By the sound of it, Gabrieland would have been a darned sight better than the Millennium Dome turned out. Admits Gabriel, "I would have done it differently if I'd have had that budget"--over $1 billion--"and the Dome has certainly been the most unpopular project in Britain, probably in my lifetime. But in a way that was also, perversely, an attraction. I always find interesting the struggle between two potentially opposing forces."

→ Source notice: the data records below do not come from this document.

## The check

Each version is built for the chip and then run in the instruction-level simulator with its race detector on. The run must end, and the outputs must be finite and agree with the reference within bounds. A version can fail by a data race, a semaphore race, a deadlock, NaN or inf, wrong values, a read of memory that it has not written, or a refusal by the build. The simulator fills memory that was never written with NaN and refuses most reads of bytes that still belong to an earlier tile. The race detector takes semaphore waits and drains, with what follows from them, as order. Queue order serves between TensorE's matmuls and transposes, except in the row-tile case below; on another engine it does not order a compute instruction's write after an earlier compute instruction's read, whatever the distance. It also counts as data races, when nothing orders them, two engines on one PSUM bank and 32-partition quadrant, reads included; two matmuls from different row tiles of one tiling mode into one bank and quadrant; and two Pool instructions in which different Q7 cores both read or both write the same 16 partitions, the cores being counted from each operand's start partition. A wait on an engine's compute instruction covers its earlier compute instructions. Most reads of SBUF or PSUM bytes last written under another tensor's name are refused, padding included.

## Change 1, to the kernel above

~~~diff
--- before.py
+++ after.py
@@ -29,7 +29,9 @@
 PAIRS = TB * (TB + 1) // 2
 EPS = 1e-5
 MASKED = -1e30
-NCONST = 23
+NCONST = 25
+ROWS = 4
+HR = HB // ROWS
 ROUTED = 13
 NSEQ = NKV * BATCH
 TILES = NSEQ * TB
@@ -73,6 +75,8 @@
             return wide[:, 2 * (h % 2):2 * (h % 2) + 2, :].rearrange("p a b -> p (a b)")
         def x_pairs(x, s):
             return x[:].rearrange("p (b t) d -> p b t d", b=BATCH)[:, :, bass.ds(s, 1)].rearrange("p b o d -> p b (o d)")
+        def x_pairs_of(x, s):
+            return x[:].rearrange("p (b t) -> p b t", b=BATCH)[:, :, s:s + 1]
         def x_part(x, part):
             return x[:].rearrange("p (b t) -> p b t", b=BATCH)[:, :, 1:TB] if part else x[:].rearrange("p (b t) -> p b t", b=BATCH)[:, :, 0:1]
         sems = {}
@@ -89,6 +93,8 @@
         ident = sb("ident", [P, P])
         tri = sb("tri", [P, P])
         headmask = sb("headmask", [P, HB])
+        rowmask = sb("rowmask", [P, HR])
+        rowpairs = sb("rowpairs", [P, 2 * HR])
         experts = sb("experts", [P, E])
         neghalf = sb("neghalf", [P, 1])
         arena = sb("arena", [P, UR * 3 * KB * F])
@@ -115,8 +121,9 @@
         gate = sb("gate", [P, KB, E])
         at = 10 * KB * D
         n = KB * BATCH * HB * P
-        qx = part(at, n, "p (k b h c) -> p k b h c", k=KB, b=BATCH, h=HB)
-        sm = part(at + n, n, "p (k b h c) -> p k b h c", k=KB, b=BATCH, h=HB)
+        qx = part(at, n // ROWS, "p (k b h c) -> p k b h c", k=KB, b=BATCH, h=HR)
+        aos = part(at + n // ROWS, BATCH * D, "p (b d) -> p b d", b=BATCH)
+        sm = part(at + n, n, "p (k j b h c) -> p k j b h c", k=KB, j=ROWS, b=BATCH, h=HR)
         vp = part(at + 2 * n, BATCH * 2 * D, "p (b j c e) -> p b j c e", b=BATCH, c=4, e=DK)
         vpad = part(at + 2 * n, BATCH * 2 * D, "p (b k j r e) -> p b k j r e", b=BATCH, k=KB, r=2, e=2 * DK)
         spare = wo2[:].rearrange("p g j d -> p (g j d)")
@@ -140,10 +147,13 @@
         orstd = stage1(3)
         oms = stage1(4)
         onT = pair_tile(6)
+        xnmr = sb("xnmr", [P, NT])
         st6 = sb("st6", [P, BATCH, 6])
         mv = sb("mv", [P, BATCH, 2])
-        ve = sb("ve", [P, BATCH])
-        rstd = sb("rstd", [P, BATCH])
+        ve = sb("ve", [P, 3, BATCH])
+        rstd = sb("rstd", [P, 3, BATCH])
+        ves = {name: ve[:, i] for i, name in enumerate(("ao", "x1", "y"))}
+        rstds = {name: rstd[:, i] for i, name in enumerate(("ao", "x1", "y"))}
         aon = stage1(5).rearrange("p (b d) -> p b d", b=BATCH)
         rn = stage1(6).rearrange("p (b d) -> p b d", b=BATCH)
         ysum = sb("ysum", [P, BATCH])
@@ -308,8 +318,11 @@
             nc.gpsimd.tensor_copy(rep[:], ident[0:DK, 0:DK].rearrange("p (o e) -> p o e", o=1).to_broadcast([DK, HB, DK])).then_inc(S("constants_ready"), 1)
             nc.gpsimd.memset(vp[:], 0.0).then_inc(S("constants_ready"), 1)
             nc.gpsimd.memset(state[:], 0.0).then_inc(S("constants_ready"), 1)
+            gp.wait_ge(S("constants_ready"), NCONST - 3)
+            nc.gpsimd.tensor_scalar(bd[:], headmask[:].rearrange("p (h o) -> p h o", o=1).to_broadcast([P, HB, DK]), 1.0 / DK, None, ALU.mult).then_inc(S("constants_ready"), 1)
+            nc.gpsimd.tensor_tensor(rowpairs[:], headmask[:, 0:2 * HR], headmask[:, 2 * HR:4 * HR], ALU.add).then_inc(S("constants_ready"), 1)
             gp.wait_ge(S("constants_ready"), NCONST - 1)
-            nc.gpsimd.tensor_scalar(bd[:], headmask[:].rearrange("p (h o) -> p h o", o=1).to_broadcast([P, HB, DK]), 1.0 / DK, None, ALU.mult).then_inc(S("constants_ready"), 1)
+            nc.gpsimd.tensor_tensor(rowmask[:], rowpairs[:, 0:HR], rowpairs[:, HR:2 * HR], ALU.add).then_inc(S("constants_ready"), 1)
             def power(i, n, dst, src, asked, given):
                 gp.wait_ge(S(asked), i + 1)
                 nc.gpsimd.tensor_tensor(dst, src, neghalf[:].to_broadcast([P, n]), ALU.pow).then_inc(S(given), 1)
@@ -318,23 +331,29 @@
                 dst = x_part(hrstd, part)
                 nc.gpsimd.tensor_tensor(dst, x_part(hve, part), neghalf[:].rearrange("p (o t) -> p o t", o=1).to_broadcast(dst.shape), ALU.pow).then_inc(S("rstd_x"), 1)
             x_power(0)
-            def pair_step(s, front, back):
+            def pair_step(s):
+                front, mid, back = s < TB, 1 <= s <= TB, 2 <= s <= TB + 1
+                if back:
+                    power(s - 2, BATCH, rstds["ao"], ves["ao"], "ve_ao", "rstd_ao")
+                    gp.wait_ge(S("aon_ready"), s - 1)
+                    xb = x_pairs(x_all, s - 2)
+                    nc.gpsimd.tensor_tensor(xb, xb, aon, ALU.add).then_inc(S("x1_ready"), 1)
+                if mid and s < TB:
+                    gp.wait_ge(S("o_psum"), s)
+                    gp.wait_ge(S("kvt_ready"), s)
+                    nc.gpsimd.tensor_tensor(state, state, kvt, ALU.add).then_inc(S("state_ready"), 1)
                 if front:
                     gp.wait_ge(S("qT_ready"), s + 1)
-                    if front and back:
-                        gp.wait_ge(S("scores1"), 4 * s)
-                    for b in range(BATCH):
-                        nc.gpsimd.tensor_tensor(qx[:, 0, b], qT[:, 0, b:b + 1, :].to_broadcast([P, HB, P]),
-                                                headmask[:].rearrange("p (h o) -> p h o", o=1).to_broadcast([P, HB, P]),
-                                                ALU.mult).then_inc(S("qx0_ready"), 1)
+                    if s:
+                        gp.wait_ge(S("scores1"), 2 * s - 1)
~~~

Such struggle is certainly something Gabriel knows a lot about, as a man who started out as a soul drummer and became the singer in a progressive rock band; a superstar who quit Genesis to be alone but has constantly surrounded himself with collaborators ever since; a nature-loving former hippie ("my hippie past is no secret--I mean, I'm someone who dressed up as a flower!") who loves computers and virtual reality; and a self-described "tight-assed Englishman" who has regularly indulged in the highly un-English pursuit of psychotherapy (where the most important thing he learned is "that you probably can't find happiness until you find sadness..."). His whole life and art, Gabriel says, have been a battle of opposites.
"I think that comes from my mom and dad. My dad's an electrical engineer, an inventor--reserved, shy, and analytical. My mom's more instinctive and emotional--music, classical, is her big thing. And I've got both. I have a depressive part of my nature and a hopeful, energetic side, more loving life and laughter. There is a sadness in a lot of the music I like, and I've always found it much, much easier to write miserable music than joyful music, but I'd love to do a bit of both."
Judging by his next album's title, Up, and by "Father, Son"--a tranquil hymn written after a powerful "breakthrough" week spent alone with his father ("he's getting old, and I felt I hadn't really bonded with him as much as I wanted...") that was originally intended for Up but requisitioned for OVO--Gabriel would appear to have done just that. "I am more comfortable with myself than I used to be. I got to what I felt was a light place--but only by pushing out the gunge," he smiles, adding, "It still oscillates between moments of depression and moments of joy and happiness."